By the mid-eighteenth century, sushi was being crafted in bamboo molds and sold as shapely bite-size edibles in Tokyo.

sushi
sushi

The contemporary sushi, an early form of fast food, was invented by sushi-stall operator Hanaya Yohei (1799-1858). It is believed that he wanted to come up with a way to quickly feed Kabuki theatergoers, who might be famished, but not want to miss the beginning of the third act. Yohei came up with an assortment of small morsels of freshest raw fish and seafood, pressed into cooked rice, lightly seasoned with vinegar. It could be prepared quickly, with no fermenting, no pressing into molds, and no waiting. It could be eaten with the hands, eliminating utensils altogether. Originally, this sushi was known as Edomae zushi because it used freshly-caught fish in Tokyo Bay (Tokyo was formerly known as "Edo").

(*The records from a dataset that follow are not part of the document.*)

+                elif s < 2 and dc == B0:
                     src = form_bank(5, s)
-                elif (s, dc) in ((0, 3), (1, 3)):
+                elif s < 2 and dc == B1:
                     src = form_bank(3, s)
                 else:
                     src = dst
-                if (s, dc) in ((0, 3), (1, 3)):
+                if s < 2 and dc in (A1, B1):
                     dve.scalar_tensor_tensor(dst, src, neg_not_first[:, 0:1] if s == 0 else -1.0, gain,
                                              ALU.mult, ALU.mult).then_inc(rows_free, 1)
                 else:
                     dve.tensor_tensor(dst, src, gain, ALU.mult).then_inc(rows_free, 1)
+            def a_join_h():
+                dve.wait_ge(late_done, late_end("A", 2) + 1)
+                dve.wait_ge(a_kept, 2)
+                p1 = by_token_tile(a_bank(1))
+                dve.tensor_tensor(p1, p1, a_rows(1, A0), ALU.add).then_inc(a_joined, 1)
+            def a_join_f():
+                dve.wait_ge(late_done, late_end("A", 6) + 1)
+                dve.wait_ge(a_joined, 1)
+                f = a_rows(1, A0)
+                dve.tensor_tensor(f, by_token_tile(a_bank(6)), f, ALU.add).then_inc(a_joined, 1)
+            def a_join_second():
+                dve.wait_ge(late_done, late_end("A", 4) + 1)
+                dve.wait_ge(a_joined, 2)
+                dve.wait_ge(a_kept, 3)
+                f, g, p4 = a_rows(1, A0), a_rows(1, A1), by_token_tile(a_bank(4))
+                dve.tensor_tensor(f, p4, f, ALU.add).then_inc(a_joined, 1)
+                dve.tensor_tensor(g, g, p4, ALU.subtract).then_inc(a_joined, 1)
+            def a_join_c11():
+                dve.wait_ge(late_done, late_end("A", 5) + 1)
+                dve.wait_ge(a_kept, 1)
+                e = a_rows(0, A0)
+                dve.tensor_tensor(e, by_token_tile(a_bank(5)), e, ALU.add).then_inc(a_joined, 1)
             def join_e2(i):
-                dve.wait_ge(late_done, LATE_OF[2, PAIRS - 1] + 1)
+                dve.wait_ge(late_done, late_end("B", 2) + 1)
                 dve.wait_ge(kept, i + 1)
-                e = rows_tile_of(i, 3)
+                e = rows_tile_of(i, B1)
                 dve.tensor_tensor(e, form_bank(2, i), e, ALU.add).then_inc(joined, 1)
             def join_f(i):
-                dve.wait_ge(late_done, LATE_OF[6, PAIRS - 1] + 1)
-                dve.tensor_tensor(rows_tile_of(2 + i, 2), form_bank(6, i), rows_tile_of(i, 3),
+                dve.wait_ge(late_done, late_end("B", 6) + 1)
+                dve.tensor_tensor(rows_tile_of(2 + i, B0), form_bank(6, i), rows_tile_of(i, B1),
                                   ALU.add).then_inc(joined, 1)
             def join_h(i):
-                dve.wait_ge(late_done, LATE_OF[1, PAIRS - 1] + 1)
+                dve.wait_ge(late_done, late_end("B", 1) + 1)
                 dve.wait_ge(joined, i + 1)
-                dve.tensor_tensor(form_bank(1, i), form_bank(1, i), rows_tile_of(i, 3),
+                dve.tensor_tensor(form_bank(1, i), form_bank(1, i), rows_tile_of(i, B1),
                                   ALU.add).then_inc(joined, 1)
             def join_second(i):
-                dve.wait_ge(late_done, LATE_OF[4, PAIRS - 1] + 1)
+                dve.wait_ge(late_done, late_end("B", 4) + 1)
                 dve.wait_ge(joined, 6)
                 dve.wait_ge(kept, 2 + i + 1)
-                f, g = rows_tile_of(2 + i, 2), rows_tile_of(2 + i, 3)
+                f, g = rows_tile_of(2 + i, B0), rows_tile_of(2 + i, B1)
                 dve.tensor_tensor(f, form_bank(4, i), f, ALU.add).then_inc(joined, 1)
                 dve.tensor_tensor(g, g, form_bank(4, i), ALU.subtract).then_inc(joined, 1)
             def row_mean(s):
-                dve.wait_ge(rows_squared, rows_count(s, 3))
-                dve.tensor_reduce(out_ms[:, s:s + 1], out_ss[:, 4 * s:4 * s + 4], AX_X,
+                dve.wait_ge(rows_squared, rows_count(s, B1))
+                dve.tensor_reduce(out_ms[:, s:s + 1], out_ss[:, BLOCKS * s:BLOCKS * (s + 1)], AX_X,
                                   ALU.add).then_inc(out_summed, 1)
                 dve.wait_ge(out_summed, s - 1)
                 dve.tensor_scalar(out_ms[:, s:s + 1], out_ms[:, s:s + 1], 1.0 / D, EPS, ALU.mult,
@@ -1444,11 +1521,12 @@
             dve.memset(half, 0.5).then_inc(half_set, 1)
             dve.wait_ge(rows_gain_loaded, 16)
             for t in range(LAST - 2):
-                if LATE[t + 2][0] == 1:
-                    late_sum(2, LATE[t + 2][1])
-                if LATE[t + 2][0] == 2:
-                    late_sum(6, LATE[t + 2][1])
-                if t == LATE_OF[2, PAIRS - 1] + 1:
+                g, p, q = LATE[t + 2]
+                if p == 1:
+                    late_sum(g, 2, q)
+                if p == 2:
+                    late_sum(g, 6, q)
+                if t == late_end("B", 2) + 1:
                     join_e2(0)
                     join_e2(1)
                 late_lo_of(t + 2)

The fish used in modern sushi no longer comes from Tokyo Bay. Only sushi-grade fish is used for sushi and sashimi. "Sushi grade" is an industry term for high-quality seafood, properly handled and processed, and suitable for consumption as raw. Nonetheless, sushi in Japan is still formally known as Edomae nigirizushi.

More generally, it may be called oshi-zushi - freshly cooked rice, tossed with a rice vinegar dressing, cooled, then pressed with the freshest and best ingredients available.

There are many variations. A square of seaweed might be swiftly coated with rice, something put in the middle, wasabi (Japanese horseradish) added, and the whole, rolled into a long cylinder that is then cut into pieces or eaten as is. If pickled dried gourd is used inside, the result is called nori maki; if cucumber, kappa maki; if strips of fresh tuna, tekka maki; if omelet and seafood mixed, datè maki, and so on. There's even a bit of thick, sweet omelet on rice called tamago-yaki.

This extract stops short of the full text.